During the turbulence of the 17th century, vicar Thomas Dennis was removed because of his Royalist sympathies. Hay was without a vicar for years. Later the parish was usually covered by vicars who didn’t live locally, and the building decayed until it was restored in the 1830s.

Inside you can see an effigy of a monk, possibly one of the early vicars. Memorials to the influential Gwynn family include an inscription recording that Elizabeth Gwynn, who died in 1702, founded the local almshouses where six poor parishioners lived. There are also memorials to local people who died in the First and Second World Wars.

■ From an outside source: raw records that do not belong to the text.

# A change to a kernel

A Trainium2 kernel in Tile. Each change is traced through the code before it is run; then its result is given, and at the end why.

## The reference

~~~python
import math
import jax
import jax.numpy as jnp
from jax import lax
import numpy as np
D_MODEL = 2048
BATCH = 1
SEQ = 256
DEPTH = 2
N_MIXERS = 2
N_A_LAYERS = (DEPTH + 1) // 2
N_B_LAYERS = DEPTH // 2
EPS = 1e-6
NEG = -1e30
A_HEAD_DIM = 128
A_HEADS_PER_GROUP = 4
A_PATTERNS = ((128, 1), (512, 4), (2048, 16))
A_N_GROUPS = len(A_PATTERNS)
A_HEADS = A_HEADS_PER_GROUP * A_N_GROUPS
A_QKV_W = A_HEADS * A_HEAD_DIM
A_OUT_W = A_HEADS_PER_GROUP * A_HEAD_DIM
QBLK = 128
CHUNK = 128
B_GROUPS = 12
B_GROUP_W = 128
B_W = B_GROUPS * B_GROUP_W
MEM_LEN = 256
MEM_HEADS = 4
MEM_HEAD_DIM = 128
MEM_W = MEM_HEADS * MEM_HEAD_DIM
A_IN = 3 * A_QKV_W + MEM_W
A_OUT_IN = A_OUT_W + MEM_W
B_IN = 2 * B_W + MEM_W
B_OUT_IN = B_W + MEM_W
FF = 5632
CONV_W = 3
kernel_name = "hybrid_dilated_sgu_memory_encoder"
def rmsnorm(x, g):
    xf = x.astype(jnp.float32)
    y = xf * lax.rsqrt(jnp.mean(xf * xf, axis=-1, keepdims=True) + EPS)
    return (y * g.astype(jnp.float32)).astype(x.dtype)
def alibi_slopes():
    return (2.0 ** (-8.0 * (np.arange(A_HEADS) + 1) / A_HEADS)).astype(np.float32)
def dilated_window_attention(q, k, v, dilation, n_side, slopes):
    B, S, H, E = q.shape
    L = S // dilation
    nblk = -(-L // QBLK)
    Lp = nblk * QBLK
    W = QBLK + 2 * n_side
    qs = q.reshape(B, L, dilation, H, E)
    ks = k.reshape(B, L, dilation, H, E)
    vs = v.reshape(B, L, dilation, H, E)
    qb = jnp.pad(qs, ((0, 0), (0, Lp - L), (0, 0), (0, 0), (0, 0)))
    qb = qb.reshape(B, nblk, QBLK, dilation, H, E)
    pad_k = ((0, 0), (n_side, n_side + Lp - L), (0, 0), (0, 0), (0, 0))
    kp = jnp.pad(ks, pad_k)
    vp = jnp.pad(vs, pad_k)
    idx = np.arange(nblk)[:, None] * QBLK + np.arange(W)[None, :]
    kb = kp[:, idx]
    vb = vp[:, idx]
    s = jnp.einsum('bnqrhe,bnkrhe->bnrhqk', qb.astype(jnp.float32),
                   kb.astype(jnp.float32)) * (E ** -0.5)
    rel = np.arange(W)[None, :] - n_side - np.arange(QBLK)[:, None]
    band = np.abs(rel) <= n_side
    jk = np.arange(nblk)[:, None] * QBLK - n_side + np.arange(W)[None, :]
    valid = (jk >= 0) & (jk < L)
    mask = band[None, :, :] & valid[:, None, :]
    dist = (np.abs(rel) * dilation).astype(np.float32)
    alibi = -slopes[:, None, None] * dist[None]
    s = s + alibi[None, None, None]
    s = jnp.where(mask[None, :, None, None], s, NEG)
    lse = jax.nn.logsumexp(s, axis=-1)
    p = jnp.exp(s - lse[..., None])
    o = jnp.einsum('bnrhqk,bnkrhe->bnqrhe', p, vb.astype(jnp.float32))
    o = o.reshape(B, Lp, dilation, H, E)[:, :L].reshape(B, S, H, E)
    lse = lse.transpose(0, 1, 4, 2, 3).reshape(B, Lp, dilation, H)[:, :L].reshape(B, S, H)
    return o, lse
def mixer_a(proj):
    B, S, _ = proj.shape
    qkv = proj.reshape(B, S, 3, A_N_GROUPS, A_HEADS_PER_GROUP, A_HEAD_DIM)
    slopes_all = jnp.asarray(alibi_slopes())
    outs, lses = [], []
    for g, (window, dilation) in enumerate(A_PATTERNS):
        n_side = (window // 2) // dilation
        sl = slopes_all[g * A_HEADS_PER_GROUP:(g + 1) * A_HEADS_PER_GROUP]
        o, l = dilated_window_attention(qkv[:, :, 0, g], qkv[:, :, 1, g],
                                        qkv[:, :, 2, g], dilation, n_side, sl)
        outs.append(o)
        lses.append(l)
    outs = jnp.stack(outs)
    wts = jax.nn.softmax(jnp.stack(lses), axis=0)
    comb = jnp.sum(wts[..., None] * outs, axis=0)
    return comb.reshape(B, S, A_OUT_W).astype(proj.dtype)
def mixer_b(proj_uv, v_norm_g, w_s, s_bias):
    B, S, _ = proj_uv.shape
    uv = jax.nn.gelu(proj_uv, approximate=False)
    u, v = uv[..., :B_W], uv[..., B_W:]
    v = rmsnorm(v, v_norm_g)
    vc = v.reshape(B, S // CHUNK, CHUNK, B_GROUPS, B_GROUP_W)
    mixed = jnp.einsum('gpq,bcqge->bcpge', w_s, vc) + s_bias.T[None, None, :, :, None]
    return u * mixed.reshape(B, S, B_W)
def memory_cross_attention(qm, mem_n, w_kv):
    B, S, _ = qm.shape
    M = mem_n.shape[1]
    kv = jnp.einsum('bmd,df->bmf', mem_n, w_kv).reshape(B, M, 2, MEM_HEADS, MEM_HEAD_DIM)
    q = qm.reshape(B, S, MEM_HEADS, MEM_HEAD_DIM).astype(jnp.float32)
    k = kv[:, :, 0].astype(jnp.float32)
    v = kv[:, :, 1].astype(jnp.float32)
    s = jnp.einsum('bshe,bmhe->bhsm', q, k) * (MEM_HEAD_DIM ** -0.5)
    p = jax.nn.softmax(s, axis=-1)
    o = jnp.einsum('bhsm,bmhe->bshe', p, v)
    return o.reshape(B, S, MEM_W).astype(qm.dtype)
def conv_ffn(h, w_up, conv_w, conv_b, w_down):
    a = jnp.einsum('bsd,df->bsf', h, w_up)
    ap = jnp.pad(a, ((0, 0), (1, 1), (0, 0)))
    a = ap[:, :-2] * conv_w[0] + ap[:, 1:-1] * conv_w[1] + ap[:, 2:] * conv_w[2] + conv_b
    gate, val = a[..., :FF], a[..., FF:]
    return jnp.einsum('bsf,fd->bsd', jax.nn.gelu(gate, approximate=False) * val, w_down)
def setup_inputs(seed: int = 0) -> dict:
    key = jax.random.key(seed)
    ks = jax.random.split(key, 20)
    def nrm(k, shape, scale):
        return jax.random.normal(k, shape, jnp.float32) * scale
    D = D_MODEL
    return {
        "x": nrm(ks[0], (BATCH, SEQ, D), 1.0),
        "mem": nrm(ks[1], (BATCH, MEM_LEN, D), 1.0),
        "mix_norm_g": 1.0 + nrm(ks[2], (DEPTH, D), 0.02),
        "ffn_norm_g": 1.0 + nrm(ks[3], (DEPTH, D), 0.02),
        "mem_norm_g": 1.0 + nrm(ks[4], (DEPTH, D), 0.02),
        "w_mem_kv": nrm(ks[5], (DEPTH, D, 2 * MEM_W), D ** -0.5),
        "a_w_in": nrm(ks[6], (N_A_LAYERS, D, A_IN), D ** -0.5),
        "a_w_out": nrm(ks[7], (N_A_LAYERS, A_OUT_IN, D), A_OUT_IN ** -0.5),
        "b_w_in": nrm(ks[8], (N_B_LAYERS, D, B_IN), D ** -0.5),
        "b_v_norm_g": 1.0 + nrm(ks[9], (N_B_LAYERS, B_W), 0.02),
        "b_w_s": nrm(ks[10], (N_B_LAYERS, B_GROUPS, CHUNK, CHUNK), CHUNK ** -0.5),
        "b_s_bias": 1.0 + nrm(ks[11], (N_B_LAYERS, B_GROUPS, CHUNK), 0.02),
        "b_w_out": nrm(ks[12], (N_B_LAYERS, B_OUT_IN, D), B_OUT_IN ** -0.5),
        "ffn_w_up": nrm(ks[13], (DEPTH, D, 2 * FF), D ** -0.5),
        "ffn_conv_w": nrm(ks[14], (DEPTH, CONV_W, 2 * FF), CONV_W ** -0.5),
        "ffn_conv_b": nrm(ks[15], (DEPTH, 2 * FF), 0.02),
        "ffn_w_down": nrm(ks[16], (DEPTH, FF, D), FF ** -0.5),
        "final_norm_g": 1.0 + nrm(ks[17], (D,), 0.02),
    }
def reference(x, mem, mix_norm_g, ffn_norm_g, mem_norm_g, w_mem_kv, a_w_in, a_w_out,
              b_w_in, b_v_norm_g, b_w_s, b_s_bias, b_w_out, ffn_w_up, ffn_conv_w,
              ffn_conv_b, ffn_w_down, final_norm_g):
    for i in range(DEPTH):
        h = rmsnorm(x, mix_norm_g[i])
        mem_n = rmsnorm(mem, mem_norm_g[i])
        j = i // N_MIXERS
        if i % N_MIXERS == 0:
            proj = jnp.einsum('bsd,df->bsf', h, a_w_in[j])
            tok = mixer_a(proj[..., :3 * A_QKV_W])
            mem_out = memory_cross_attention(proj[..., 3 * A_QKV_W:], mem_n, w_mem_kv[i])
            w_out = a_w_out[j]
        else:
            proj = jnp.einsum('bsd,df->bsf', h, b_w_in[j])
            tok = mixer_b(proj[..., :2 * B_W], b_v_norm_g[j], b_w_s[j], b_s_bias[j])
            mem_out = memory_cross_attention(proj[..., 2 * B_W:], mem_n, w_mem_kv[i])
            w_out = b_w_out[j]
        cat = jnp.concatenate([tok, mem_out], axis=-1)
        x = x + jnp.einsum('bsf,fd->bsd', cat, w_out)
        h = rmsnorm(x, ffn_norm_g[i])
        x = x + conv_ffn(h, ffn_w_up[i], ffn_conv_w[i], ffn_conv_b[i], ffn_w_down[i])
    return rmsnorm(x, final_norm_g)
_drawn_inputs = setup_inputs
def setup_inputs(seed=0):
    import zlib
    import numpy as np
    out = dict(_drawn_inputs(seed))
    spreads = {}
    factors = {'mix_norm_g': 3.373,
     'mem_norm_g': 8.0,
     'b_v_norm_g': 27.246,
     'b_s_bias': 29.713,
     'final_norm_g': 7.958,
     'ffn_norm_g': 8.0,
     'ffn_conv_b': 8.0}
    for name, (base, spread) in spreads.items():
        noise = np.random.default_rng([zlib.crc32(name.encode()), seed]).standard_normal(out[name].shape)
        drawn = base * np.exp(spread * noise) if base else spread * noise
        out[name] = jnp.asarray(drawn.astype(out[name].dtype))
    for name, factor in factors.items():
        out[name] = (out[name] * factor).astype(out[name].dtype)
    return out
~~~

The interior has retained its gallery, supported by cast-iron columns. The organ was built in 1883 by Bevington & Sons of London and was originally at Holmer Church, Hereford.

The oldest known gravestone in the churchyard dates from 1697.

About the place-name:

Hay, often known locally as “The Hay”, derives from Old English gehæg or its Medieval English form hay (originally “a fence”, later “area within a fence”), probably referring to an area enclosed within the castle. Hay is also occasionally recorded in Latin form as Haia taillata and Sepes Inscisa (12th century), meaning “cut hedge/cut fence” of uncertain significance. The Welsh form Y Gelli (“the grove/the woodland”) is recorded from c.1400, with the very occasional later addition Gandryll, i.e. candryll (“'shattered, shivered, ruinous”), not quite the same meaning as taillata and inscisa, and it may be a mistranslation of the Latin qualifiers.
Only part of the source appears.